Materials provided >>

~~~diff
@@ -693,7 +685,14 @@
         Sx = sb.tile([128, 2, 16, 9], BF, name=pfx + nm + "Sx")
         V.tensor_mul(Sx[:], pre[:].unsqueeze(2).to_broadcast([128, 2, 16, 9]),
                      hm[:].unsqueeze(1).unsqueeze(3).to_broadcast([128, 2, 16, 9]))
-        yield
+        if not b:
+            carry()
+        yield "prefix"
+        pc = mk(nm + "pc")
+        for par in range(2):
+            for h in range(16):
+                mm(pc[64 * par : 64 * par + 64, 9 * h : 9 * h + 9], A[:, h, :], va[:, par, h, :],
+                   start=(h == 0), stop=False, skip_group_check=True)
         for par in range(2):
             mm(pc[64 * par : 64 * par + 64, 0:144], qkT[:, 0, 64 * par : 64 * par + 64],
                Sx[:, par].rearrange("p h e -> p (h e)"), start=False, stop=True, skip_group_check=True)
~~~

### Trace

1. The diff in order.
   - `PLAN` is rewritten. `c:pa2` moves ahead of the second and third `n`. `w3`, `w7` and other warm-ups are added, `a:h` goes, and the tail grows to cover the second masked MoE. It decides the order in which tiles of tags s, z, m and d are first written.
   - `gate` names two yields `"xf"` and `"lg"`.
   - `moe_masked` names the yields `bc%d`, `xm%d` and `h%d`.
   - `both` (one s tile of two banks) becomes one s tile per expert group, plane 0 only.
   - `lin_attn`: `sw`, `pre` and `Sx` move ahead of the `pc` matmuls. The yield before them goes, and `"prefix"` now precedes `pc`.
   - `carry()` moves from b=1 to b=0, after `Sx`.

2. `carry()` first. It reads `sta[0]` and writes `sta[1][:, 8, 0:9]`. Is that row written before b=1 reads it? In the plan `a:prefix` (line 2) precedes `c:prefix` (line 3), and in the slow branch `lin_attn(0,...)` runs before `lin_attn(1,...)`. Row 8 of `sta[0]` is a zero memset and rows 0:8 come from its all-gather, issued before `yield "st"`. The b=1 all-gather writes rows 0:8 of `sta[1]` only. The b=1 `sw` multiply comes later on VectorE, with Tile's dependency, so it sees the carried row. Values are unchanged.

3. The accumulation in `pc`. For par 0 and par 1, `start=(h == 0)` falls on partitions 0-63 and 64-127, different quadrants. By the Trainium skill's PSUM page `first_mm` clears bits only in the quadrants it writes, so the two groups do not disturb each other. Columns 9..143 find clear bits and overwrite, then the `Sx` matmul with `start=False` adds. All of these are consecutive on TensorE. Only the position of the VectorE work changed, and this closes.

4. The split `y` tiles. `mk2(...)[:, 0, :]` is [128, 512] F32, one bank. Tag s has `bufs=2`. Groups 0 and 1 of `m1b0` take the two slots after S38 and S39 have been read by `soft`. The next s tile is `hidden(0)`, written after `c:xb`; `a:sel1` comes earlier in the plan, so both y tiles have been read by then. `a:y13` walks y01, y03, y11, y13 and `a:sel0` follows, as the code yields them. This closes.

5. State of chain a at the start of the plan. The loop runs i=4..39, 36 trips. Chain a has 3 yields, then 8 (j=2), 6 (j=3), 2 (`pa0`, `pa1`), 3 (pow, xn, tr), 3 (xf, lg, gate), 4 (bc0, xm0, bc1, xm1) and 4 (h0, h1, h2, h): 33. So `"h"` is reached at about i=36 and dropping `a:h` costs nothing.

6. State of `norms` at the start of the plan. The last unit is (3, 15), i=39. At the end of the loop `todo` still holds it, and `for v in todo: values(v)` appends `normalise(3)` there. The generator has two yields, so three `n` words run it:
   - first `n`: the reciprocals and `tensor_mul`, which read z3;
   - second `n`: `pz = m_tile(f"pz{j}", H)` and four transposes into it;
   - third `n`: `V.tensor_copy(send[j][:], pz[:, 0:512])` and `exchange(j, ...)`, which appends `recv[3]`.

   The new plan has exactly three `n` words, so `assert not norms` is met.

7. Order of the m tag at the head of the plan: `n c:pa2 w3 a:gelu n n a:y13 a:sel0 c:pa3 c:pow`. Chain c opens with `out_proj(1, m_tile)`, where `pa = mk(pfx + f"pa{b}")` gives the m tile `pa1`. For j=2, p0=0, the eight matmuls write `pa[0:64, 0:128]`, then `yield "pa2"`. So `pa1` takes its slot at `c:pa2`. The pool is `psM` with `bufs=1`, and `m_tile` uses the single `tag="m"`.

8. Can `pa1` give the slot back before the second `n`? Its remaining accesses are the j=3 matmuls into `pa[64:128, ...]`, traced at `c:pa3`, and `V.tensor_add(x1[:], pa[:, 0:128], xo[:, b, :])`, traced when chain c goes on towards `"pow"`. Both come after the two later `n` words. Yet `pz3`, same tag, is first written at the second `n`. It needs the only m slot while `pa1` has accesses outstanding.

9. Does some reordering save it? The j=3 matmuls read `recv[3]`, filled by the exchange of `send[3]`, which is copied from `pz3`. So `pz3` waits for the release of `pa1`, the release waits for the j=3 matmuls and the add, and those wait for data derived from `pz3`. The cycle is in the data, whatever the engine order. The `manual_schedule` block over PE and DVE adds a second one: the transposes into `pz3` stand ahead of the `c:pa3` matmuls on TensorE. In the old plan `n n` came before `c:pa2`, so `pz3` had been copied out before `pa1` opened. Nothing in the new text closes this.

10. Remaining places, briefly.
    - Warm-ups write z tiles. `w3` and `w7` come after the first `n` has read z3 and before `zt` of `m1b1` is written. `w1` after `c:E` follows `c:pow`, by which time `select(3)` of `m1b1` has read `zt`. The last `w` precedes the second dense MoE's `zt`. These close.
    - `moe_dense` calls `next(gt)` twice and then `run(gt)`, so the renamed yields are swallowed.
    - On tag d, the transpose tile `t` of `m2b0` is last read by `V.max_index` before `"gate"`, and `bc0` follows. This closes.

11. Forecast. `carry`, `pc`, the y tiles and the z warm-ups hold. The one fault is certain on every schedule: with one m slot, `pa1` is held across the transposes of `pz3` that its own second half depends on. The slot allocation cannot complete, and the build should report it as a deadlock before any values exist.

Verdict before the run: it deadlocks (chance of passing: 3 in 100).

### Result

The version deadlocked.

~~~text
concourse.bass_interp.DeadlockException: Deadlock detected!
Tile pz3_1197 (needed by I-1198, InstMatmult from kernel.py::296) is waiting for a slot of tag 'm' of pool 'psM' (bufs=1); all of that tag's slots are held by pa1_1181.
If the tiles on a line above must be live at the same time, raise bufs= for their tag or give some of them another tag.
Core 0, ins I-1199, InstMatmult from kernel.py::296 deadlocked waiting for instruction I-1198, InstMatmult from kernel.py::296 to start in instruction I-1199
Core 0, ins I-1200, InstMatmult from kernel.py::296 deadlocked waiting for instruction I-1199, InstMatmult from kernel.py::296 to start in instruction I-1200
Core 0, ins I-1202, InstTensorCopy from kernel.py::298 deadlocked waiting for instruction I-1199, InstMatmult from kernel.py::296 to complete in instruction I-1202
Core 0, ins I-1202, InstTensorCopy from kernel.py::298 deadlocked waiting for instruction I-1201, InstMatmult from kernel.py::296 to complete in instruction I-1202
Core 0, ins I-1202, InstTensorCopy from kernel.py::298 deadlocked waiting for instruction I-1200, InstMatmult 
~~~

Your objective >>
Track down all lines above with the string "three" and copy them.

Task result >>
6. State of `norms` at the start of the plan. The last unit is (3, 15), i=39. At the end of the loop `todo` still holds it, and `for v in todo: values(v)` appends `normalise(3)` there. The generator has two yields, so three `n` words run it:
   The new plan has exactly three `n` words, so `assert not norms` is met.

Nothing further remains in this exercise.